Labour are just a bunch of liars and corrupt pr1cks. For someone with the experience and intellect of Brown Labour have screwed this country up good and proper. The very basics of common sensible knowledge 'spend a bit, save a bit', 'dont spend what you aint got' were thrown out of the window by Brown.

 

Debt debt debt. - Lets now spend our way out of the troubles - debt debt debt. The borrowing of £100+bn is just made up, there is no actual money exchanging hands, just a number on a computer screen.

We will never pay the debt off ever, some countries saved a bit when in growth and so are now better equipped to ride out the problems, we didnt.

 

This is the society we live in today, most people in debt with the 'oh well who cares' attitude.

 

Countless money wasted on :censored:e reform projects for education/health etc - instead of these MP's saying 'ooh what can we do next - i know...' they should get talking to the people doing the jobs ie teachers, doctors etc and asking what needs improving doing etc.

 

The country is that screwed up when Big Dave gets in next year it will mean the Tories having to wait at least 5 years to be able to do anything that they want to do.

 

I actually think Cameron is a decent bloke who wants to do some good for the country - but we all know what they say then do are completely different things.

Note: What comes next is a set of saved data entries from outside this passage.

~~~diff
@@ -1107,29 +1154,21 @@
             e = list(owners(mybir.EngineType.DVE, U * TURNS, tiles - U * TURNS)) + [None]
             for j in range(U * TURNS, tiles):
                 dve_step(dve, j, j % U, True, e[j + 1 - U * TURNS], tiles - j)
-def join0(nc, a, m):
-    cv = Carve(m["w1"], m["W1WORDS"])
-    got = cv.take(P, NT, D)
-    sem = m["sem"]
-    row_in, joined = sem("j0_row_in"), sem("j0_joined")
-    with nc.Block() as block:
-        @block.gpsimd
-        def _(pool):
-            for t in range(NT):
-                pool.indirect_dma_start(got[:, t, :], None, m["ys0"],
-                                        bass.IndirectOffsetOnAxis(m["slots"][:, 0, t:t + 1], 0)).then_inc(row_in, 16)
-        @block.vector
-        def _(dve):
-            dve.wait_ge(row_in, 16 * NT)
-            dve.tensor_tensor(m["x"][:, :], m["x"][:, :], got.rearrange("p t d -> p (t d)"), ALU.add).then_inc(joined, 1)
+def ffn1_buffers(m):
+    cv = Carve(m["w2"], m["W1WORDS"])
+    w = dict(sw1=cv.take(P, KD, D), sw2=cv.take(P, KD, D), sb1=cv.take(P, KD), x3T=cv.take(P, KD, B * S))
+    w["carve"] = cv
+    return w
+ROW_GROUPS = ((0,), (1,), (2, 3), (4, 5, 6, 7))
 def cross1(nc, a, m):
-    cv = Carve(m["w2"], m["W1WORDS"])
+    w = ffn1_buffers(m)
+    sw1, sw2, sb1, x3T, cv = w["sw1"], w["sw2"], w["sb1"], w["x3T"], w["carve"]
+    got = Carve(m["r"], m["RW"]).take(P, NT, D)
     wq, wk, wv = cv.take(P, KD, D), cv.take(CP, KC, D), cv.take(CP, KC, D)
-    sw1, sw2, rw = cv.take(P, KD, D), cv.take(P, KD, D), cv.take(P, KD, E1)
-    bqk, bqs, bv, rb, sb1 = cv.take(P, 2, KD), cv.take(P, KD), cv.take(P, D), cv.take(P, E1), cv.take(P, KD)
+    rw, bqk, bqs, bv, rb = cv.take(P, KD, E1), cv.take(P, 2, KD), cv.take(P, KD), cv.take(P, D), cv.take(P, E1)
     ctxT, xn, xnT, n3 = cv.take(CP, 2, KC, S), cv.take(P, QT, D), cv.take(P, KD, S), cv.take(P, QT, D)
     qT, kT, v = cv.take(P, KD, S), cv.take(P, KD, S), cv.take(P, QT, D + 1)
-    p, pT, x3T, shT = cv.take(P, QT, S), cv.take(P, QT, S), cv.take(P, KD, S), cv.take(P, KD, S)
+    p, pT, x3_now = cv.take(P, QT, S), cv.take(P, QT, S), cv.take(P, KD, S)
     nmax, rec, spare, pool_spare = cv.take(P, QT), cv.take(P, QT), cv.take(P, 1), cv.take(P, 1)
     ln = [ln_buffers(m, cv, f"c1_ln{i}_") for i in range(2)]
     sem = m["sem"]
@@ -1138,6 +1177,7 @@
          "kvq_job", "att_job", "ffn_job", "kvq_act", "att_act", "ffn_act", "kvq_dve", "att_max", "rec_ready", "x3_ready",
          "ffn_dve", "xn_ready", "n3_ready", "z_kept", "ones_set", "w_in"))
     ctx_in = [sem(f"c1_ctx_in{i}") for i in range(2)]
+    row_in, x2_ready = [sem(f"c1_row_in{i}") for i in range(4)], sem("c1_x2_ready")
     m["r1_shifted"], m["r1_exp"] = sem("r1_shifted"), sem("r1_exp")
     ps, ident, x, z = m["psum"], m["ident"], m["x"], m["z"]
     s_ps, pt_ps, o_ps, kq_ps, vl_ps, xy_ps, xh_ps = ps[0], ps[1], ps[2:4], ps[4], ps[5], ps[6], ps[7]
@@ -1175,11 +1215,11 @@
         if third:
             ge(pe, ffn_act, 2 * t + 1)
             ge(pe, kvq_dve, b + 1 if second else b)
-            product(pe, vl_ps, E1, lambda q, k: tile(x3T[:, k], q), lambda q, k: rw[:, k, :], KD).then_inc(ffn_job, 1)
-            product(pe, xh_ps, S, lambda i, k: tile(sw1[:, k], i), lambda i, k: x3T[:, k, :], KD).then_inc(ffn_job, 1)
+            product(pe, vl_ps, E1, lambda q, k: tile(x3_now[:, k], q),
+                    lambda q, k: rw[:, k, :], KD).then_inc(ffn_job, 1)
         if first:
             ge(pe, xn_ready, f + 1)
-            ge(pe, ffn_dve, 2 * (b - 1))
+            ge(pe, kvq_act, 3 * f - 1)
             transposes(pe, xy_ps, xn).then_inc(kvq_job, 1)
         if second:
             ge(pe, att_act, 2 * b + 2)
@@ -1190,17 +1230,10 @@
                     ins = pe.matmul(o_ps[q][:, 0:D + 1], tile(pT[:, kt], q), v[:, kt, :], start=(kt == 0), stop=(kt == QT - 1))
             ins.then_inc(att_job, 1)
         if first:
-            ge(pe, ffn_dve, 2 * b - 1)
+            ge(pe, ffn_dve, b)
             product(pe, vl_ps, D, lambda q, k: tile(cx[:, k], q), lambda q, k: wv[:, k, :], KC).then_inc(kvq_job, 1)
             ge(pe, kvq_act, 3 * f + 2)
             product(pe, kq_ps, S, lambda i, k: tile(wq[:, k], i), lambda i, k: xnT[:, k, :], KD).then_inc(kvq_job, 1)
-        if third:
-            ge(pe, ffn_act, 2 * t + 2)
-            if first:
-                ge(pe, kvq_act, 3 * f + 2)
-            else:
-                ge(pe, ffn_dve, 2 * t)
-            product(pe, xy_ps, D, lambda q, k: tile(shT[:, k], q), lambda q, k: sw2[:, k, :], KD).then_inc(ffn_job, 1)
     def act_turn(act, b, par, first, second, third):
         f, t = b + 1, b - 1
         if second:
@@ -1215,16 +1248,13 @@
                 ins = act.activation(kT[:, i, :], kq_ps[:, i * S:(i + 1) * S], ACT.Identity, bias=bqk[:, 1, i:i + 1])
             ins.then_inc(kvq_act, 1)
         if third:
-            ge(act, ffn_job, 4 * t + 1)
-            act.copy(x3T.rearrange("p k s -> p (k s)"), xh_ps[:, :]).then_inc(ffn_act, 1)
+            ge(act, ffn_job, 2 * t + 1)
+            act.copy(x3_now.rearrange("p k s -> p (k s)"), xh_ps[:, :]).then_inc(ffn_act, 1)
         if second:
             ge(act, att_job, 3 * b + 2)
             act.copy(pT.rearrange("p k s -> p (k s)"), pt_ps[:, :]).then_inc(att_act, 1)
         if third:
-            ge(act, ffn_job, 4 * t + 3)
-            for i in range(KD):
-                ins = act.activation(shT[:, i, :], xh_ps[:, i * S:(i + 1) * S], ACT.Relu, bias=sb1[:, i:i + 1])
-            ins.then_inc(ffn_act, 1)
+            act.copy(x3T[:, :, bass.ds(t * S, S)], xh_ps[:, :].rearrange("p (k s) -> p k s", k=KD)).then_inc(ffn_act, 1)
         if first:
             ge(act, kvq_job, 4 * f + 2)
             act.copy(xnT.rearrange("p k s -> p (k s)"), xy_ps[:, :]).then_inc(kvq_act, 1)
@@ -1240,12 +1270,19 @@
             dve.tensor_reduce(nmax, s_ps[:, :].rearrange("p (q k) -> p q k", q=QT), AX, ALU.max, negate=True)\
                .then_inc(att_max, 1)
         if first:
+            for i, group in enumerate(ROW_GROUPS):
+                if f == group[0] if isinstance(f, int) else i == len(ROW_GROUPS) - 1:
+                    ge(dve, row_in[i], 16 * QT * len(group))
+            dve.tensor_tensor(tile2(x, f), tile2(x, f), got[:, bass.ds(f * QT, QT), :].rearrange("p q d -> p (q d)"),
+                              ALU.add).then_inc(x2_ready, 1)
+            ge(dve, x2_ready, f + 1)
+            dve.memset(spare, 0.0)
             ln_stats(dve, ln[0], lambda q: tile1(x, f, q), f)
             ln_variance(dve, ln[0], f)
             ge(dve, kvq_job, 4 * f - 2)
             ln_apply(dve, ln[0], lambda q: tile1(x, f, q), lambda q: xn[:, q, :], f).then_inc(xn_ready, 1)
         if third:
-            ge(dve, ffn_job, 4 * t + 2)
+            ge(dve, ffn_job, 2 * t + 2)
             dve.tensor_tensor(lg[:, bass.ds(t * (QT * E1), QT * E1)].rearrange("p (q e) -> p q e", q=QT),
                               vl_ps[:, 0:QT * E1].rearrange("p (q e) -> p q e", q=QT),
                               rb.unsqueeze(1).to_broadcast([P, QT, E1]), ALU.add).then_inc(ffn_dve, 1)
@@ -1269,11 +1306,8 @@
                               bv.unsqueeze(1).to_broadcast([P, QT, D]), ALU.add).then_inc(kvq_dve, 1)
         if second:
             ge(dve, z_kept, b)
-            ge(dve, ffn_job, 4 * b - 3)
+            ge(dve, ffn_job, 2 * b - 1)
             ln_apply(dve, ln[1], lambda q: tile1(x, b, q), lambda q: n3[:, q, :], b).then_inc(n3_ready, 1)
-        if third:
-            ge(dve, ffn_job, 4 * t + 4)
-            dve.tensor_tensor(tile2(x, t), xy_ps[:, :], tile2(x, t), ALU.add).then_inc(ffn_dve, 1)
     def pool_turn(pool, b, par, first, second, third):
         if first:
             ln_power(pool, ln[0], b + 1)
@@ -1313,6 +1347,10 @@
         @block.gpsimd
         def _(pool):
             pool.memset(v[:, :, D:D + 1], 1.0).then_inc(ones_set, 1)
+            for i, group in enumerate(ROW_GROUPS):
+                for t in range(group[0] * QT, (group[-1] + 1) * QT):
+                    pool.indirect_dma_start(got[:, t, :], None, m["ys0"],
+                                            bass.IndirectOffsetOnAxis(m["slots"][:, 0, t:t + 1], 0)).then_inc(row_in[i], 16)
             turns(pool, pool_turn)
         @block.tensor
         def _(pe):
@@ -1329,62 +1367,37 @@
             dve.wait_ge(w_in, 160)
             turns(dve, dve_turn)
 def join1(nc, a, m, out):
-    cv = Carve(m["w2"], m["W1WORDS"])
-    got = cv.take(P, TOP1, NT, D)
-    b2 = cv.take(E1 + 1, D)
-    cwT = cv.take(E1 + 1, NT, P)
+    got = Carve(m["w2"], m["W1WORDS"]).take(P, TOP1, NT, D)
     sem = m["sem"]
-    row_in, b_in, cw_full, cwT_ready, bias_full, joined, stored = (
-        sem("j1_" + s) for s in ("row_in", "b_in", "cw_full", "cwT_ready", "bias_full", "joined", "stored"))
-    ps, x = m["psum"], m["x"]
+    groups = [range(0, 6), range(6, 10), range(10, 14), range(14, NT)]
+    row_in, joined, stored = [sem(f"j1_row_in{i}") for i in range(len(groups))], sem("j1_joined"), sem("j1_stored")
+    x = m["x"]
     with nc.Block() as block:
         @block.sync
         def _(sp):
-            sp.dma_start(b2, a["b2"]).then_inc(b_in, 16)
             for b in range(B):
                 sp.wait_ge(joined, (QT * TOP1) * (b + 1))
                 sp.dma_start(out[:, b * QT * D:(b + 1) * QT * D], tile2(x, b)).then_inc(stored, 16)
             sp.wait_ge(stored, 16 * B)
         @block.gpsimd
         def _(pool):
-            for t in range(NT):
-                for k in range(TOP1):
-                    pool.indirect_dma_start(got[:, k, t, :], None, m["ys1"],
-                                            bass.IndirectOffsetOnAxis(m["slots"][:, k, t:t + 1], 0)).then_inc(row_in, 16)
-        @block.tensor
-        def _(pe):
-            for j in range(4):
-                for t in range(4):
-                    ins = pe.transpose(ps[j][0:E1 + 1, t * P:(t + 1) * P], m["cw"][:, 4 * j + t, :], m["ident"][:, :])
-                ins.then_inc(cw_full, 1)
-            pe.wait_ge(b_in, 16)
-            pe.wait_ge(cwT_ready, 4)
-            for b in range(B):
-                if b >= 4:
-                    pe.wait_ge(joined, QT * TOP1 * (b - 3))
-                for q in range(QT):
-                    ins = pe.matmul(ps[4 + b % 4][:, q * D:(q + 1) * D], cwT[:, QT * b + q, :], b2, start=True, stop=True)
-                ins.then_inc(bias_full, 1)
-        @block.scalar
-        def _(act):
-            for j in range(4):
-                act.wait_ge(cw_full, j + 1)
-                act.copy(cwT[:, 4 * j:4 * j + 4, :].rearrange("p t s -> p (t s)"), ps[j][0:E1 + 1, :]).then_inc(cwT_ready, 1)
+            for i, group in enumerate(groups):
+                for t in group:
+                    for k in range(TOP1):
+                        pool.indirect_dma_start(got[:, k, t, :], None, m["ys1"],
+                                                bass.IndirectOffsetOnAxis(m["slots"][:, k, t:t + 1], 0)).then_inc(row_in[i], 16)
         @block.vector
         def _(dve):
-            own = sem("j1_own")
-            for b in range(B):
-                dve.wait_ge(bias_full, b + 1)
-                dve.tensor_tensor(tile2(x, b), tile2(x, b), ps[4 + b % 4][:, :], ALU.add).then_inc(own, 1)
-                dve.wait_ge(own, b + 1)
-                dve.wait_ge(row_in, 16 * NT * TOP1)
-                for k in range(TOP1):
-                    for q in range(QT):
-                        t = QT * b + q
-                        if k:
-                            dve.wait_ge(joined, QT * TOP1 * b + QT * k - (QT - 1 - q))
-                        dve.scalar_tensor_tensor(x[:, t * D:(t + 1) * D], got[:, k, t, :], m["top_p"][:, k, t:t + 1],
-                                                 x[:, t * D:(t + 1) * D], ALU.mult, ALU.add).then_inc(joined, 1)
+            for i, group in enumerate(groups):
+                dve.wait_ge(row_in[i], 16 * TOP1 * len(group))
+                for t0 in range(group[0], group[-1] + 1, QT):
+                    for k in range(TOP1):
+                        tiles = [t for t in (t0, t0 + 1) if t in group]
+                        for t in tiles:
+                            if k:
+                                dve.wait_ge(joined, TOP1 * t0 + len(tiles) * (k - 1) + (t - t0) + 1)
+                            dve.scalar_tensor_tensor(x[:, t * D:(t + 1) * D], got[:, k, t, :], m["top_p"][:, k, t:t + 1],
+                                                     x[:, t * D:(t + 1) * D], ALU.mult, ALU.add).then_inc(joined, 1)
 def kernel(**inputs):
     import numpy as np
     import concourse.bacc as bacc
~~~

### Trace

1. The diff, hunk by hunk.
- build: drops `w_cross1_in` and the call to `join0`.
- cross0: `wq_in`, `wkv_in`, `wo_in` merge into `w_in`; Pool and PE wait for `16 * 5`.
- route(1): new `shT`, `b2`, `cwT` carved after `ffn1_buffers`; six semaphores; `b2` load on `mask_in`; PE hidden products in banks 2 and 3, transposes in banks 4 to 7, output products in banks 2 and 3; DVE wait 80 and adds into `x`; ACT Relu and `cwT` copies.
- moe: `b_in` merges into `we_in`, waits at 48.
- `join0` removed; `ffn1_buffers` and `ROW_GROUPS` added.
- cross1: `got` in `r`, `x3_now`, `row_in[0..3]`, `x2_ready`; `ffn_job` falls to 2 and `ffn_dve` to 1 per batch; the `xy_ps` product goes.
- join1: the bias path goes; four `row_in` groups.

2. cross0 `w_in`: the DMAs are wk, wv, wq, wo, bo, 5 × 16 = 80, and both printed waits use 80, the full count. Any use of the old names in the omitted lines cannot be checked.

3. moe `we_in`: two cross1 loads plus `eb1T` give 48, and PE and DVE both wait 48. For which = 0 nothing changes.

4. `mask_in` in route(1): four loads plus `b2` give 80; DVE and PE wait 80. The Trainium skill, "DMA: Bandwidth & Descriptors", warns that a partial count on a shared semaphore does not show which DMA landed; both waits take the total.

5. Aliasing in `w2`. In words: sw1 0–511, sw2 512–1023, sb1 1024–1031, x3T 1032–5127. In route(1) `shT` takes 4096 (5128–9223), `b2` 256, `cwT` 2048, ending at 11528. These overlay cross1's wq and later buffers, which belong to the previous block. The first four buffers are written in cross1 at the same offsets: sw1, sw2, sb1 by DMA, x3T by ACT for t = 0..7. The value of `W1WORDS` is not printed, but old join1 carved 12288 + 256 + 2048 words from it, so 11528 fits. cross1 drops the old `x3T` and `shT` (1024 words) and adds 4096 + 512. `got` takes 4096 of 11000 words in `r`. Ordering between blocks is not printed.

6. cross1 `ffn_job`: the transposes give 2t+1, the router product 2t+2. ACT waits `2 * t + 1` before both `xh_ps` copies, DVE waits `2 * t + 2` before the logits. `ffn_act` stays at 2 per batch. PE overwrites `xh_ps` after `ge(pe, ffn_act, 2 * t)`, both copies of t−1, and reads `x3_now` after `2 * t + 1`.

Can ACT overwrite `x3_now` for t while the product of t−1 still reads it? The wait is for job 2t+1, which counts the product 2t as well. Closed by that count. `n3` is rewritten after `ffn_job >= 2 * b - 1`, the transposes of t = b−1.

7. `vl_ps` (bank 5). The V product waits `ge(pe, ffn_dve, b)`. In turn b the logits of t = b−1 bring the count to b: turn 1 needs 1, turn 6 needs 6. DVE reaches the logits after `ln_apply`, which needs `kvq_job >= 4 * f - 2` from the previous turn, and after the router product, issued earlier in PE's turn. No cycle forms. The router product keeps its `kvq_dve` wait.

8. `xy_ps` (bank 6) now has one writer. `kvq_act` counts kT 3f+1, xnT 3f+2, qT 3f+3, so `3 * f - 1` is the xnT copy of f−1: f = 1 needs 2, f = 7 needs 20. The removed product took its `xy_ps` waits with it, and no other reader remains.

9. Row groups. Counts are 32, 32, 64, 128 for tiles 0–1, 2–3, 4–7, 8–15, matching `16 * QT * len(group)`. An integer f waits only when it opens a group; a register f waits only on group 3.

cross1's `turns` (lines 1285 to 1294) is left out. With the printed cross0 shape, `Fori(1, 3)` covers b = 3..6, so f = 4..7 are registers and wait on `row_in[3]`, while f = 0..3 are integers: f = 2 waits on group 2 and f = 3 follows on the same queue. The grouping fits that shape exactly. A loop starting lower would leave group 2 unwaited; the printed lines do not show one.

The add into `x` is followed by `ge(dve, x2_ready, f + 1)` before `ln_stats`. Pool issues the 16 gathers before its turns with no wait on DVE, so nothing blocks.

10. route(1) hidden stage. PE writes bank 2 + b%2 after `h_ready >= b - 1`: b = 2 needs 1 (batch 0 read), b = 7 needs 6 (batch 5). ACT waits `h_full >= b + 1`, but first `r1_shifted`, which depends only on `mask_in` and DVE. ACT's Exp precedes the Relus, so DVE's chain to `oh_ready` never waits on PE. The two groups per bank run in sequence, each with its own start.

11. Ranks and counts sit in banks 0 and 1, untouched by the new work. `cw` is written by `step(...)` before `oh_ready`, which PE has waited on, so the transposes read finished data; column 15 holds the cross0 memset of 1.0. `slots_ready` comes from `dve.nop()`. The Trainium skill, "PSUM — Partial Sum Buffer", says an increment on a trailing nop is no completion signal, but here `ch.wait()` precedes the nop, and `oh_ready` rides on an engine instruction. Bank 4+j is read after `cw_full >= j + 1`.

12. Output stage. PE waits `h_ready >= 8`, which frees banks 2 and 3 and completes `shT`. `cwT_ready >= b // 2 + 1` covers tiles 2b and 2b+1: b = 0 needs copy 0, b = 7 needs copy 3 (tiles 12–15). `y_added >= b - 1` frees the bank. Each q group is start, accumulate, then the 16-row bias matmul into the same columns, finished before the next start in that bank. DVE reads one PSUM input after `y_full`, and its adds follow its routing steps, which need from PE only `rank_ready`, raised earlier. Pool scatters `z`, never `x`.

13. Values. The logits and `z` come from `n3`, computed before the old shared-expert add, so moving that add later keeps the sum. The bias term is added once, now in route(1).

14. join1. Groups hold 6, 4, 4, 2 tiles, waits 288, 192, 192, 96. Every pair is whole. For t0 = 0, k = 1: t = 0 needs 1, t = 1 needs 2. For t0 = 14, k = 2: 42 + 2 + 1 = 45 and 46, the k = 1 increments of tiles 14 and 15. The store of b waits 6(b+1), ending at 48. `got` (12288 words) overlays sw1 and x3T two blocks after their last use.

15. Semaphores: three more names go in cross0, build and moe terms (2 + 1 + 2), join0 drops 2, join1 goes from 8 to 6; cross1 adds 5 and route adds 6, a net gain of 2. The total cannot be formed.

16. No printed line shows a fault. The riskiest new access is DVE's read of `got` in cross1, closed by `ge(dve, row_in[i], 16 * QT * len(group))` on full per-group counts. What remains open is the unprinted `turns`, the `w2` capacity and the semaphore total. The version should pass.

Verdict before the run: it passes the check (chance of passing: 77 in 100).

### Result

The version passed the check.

I will be voting tory next time, time for a change and lets see what they try and do.

 

 

 

The idea of not spending what you haven't got went out of the window, despite her 'good housekeeping' rhetoric, with Thatcher.

 

The root of the current economic crisis lies in the deregulation of the financial markets that began with Thatcher and led to ever-increasing recklessness on the part of the bankers. Compounding the problem is the deindustrialisation of Britain, which was largely carried out in the Thatcher era, as was the substitution of manufacturing with the financial 'industry' and other areas where Britain was said to have superior expertise: pharmaceuticals, and the 'creative economy (media, advertising etc) and so on. The trouble is that these 'new' sectors of the economy employ relatively few people and lack the clout in terms of exports that our old manufacturing industries had. This means that there is very little Britain has left to offer the rest of the world economically speaking, hence the growing reliance up until now on the kind of financial gambling on the world markets that led to the current crisis. It also means that a large number of people are employed in low-paid, low rights areas such as call centres and other low-grade white collar jobs, and the infamous 'McJobs' and the like-and that's when they're not being parked away from the jobs market in the endlessly expanding higher education system (which is one reason for the expansion of public sector employment; ever growing numbers of graduates expect and need somewhere to be employed and what else is there to do when there is little manufacturing to soak them up, especially at the management level they seek.)

 

The expansion of higher education and the public sector also began with Thatcher. Far from attempting anything like a way out of the trap that the current crisis is now revealing to us, Labour under Blair sought not only to carry on where the Tories left off but to deepen their agenda of deregulation and privatisation. So much of the vaunted expansion of the health and education services has been carried out through the notorious Private Finance Initiative, by which the government pays private companies with public money in order to disguise public spending: another idea pioneered by the Tories which one of them (Clarke if I remember correctly) was at least honest enough to christen a scam, or words to that effect. And behind all this lay, since the early 1980s, a largely illusory rise in the standard of living based on the cheap money that banks could now offer people in loans thanks to deregulation, which enabled those in the growing low-paid sectors to keep up with their supposed betters by going into debt, with everybody who owned a house also encouraged to rely on its artificially inflated price and 'treat it as a business as well as a home,' to use the fashionable terminology.

 

Whether Cameron is decent or not, we won't have to wait five years before realising the Tories don't have anything new to offer; this has already been revealed by their silence as the Thatcherite (or neo-liberal) economic agenda was carried on with gusto by Blair and Brown. The implosion of the neo-liberal economic dogma means that if we get the Tories next time we'll get both tax rises and public spending cuts, and if we get Labour we'll get rising taxes and spending cuts-and all the while they'll try to breath new life into the same self-defeating ecoomic doctrine that created the mess in the first place. And all this against a backdrop whereby even if anybody attempts to rebuild the British manufacturing industry (although how when we are so deep in debt?) they have to compete with the fact that China, India and other rising economic powers in the east can do the same so much cheaper.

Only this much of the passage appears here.